[Start of section]

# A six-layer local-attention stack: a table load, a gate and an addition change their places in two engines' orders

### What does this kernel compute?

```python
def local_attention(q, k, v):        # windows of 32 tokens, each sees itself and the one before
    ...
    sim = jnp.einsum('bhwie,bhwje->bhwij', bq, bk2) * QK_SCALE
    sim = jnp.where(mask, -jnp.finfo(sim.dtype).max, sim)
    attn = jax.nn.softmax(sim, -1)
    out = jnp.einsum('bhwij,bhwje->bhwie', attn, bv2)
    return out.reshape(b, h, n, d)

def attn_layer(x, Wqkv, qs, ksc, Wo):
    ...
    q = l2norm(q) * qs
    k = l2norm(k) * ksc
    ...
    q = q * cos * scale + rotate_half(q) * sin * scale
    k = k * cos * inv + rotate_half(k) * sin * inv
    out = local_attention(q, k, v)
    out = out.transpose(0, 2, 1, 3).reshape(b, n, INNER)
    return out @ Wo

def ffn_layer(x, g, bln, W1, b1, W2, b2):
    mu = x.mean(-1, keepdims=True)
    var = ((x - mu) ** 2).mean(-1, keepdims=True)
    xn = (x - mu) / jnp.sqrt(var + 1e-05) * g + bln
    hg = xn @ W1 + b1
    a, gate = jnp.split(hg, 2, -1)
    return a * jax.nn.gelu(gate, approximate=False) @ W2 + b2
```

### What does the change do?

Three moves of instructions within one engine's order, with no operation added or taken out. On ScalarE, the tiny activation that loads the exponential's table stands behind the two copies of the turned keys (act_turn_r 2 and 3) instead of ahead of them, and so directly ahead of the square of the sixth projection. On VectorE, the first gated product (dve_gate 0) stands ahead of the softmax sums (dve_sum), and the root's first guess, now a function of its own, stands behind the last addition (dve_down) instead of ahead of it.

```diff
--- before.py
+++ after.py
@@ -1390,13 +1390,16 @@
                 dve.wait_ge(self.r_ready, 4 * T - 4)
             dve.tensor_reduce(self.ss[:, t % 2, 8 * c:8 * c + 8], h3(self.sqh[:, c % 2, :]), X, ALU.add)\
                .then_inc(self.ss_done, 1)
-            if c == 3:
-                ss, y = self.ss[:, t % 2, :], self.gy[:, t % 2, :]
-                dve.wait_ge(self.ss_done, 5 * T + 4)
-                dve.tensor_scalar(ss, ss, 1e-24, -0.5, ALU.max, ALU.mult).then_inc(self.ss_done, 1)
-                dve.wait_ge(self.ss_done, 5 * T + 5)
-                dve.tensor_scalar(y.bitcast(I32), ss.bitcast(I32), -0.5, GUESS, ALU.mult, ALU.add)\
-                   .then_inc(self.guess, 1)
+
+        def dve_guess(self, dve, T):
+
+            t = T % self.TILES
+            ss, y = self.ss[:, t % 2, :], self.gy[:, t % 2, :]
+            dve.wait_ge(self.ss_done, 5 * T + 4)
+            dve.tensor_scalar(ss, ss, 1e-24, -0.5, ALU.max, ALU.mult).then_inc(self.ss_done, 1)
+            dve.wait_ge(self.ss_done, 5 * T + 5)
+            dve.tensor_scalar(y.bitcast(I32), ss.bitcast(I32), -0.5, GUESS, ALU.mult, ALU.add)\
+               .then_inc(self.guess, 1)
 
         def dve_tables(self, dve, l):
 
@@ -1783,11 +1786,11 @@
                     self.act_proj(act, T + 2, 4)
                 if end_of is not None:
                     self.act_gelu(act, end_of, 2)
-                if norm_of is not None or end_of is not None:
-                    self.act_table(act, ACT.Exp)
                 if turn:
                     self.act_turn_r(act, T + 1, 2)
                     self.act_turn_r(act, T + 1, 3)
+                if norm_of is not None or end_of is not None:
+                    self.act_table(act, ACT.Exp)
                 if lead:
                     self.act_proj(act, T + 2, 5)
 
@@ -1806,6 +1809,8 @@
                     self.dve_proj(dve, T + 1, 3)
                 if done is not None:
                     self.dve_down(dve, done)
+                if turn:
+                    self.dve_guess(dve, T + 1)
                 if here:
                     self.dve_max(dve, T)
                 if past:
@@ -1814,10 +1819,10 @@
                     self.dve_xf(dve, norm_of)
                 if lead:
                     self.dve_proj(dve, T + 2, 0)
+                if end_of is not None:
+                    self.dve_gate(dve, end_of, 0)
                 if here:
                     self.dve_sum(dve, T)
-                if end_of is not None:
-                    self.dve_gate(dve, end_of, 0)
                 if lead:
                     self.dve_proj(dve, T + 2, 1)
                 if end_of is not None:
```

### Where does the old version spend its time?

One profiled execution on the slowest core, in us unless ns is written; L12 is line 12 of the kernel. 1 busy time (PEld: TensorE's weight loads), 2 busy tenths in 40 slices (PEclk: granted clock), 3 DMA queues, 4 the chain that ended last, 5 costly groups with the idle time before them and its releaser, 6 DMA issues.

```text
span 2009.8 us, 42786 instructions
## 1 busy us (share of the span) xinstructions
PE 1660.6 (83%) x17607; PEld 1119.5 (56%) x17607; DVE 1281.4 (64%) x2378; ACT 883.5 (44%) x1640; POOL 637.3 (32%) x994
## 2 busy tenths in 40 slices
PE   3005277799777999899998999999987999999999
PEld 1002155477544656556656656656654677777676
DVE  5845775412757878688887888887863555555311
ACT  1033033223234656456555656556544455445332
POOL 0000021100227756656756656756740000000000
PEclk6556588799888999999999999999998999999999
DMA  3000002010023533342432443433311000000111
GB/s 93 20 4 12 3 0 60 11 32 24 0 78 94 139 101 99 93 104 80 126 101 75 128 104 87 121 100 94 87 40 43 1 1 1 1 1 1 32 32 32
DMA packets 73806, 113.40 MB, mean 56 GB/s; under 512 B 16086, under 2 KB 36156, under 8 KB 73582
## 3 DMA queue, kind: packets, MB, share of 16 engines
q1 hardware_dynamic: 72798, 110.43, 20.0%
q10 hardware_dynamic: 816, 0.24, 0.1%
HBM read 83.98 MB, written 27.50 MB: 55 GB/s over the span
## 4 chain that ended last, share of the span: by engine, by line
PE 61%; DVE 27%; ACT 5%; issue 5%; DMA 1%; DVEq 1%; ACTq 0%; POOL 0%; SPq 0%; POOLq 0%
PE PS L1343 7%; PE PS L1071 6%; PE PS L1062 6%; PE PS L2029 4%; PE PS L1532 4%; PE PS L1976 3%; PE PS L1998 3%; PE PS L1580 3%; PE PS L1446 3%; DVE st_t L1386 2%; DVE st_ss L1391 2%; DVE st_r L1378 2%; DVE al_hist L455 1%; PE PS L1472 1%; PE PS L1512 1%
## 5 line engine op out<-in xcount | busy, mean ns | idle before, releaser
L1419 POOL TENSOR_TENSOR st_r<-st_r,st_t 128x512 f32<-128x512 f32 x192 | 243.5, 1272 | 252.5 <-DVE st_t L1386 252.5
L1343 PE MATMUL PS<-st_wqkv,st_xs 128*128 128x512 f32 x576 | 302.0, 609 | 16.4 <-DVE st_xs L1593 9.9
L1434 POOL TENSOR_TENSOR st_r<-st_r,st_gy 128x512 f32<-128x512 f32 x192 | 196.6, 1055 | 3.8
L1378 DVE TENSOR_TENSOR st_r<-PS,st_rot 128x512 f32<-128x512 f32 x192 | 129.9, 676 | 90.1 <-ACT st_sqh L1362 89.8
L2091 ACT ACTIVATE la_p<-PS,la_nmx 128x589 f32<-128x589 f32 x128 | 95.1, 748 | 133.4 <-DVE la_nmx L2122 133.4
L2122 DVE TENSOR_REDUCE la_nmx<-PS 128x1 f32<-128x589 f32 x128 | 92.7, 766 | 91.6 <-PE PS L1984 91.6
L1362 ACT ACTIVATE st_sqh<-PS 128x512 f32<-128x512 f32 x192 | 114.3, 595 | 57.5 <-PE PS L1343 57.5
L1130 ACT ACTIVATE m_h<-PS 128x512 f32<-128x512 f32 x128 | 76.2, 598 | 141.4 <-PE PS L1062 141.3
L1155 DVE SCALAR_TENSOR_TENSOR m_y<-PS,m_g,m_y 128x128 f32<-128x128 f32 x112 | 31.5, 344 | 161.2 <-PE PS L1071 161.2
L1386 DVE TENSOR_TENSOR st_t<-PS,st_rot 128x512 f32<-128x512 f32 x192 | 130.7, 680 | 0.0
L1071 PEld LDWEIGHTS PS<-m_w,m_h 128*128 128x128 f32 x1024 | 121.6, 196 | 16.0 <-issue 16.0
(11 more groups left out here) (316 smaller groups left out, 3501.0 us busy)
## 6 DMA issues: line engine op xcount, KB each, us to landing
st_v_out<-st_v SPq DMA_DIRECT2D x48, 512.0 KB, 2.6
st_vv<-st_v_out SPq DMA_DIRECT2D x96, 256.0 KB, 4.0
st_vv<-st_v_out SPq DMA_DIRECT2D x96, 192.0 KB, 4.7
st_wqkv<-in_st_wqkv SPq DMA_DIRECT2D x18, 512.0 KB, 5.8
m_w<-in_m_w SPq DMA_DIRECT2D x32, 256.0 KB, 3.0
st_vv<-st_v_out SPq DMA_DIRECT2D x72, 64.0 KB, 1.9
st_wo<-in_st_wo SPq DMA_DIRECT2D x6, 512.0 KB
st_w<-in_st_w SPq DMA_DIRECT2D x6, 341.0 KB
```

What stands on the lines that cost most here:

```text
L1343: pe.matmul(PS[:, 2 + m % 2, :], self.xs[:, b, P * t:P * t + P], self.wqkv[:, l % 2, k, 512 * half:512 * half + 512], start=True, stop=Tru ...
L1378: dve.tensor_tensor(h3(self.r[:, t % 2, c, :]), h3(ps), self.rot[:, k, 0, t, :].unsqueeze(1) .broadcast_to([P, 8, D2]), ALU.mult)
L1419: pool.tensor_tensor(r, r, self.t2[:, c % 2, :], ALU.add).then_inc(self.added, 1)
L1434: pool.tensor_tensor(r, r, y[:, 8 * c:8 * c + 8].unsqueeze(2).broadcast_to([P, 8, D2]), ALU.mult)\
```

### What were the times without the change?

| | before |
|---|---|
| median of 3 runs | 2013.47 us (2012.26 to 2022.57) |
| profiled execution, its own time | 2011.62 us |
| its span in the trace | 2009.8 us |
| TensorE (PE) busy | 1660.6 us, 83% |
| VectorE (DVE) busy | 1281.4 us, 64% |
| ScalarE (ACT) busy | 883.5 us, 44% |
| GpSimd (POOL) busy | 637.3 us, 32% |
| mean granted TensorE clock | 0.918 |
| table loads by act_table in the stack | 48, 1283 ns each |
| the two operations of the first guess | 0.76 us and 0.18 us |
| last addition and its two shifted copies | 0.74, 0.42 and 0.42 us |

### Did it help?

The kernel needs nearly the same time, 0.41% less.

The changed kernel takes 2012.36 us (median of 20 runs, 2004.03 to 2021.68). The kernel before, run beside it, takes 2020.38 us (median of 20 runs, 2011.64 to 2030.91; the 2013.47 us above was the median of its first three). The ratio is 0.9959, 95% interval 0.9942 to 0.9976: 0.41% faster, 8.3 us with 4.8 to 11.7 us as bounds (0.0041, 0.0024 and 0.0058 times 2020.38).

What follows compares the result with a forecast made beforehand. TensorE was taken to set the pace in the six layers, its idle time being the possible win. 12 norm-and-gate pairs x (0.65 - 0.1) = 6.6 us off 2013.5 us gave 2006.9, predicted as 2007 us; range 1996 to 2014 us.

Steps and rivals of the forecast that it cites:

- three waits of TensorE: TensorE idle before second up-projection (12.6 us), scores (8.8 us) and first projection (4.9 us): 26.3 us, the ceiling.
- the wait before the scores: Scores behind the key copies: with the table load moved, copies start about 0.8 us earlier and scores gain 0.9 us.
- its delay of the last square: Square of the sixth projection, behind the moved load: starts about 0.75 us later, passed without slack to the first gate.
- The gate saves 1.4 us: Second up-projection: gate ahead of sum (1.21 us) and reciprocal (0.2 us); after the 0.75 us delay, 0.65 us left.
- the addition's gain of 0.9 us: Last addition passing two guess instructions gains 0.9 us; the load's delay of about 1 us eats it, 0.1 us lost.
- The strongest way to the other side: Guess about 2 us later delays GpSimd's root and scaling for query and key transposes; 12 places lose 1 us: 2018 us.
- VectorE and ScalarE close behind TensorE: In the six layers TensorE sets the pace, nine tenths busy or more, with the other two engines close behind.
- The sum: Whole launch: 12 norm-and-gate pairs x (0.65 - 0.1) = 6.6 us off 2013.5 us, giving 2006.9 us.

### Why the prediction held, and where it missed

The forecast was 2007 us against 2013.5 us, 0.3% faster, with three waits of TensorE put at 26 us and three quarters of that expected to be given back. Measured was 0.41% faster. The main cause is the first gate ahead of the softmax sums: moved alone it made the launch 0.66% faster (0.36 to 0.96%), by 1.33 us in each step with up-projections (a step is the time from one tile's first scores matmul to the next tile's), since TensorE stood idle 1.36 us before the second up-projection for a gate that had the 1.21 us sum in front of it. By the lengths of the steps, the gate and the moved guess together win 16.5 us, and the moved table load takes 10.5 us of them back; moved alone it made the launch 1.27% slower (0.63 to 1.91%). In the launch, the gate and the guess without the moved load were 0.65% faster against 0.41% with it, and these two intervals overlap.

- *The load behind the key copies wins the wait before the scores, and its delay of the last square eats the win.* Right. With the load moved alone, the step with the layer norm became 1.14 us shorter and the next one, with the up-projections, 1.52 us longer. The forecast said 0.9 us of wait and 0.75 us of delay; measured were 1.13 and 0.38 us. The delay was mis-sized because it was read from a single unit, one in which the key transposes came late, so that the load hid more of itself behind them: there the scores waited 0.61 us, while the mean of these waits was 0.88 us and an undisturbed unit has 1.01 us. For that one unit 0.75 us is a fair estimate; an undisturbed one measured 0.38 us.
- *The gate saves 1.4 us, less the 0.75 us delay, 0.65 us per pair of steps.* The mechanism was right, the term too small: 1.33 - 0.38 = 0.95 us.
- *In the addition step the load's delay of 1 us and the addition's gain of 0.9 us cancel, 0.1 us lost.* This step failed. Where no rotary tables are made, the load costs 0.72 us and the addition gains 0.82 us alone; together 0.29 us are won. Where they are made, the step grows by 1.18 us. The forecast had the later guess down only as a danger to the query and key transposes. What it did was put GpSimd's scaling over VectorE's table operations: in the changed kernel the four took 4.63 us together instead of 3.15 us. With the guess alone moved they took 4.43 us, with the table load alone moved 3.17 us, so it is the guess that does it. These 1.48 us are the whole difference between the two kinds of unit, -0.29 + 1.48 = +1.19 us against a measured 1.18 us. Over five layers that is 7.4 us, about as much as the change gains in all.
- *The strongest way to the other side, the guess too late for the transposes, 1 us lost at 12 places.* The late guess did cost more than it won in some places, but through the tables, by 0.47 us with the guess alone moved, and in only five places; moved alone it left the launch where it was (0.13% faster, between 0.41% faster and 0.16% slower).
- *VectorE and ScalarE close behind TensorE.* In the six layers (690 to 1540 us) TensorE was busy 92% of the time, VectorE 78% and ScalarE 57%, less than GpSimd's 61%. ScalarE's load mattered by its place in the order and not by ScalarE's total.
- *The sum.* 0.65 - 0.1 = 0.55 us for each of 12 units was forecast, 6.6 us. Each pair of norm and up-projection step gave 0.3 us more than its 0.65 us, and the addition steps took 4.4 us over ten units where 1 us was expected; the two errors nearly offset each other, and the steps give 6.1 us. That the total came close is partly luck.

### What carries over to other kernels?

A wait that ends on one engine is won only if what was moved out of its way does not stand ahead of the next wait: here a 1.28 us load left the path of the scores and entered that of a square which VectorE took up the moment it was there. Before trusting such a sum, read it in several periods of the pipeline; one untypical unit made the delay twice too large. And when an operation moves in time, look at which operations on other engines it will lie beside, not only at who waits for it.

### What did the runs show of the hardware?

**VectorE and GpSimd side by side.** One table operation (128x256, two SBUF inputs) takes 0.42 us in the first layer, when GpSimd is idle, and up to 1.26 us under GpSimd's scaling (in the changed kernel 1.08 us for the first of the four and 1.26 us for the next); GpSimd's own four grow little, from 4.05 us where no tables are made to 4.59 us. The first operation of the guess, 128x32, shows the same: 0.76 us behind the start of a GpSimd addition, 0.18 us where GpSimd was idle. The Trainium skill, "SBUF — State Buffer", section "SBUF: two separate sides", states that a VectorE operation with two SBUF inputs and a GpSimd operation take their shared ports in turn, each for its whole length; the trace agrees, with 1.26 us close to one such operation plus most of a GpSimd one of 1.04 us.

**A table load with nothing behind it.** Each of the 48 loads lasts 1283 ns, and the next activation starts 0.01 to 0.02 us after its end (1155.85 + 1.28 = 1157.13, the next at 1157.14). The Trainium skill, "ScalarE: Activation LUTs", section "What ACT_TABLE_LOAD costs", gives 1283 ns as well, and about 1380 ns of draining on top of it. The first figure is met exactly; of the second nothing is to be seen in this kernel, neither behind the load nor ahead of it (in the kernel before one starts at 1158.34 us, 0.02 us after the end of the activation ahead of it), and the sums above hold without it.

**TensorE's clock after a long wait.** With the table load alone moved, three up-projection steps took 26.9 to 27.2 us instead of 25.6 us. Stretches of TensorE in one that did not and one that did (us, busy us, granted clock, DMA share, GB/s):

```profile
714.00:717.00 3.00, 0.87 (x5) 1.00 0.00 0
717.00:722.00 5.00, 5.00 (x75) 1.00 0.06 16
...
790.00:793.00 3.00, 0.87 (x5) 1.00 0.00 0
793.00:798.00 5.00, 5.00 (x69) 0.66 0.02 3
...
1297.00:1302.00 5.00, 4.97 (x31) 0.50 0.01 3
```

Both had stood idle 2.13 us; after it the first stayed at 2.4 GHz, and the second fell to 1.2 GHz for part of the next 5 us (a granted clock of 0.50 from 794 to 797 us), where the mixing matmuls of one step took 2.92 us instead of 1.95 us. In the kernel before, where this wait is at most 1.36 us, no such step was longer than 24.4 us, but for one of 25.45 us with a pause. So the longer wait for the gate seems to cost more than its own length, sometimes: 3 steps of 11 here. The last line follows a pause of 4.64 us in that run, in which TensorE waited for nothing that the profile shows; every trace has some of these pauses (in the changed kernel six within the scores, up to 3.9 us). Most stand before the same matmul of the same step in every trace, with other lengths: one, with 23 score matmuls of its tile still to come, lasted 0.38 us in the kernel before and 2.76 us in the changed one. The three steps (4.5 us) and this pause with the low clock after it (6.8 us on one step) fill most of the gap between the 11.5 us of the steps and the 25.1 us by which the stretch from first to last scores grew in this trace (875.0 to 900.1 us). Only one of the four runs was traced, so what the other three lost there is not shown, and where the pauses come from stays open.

[End of section]

[DIRECTIONS FOR THIS TASK]: Stop at the line containing "### What does the change do?". Please print exactly every line before it from the start of the records, plus that line itself, and nothing else.

[EXERCISE RESULT]:
# A six-layer local-attention stack: a table load, a gate and an addition change their places in two engines' orders

### What does this kernel compute?

```python
def local_attention(q, k, v):        # windows of 32 tokens, each sees itself and the one before
    ...
    sim = jnp.einsum('bhwie,bhwje->bhwij', bq, bk2) * QK_SCALE
    sim = jnp.where(mask, -jnp.finfo(sim.dtype).max, sim)
    attn = jax.nn.softmax(sim, -1)
    out = jnp.einsum('bhwij,bhwje->bhwie', attn, bv2)
    return out.reshape(b, h, n, d)

def attn_layer(x, Wqkv, qs, ksc, Wo):
    ...
    q = l2norm(q) * qs
    k = l2norm(k) * ksc
    ...
    q = q * cos * scale + rotate_half(q) * sin * scale
    k = k * cos * inv + rotate_half(k) * sin * inv
    out = local_attention(q, k, v)
    out = out.transpose(0, 2, 1, 3).reshape(b, n, INNER)
    return out @ Wo

def ffn_layer(x, g, bln, W1, b1, W2, b2):
    mu = x.mean(-1, keepdims=True)
    var = ((x - mu) ** 2).mean(-1, keepdims=True)
    xn = (x - mu) / jnp.sqrt(var + 1e-05) * g + bln
    hg = xn @ W1 + b1
    a, gate = jnp.split(hg, 2, -1)
    return a * jax.nn.gelu(gate, approximate=False) @ W2 + b2
```

### What does the change do?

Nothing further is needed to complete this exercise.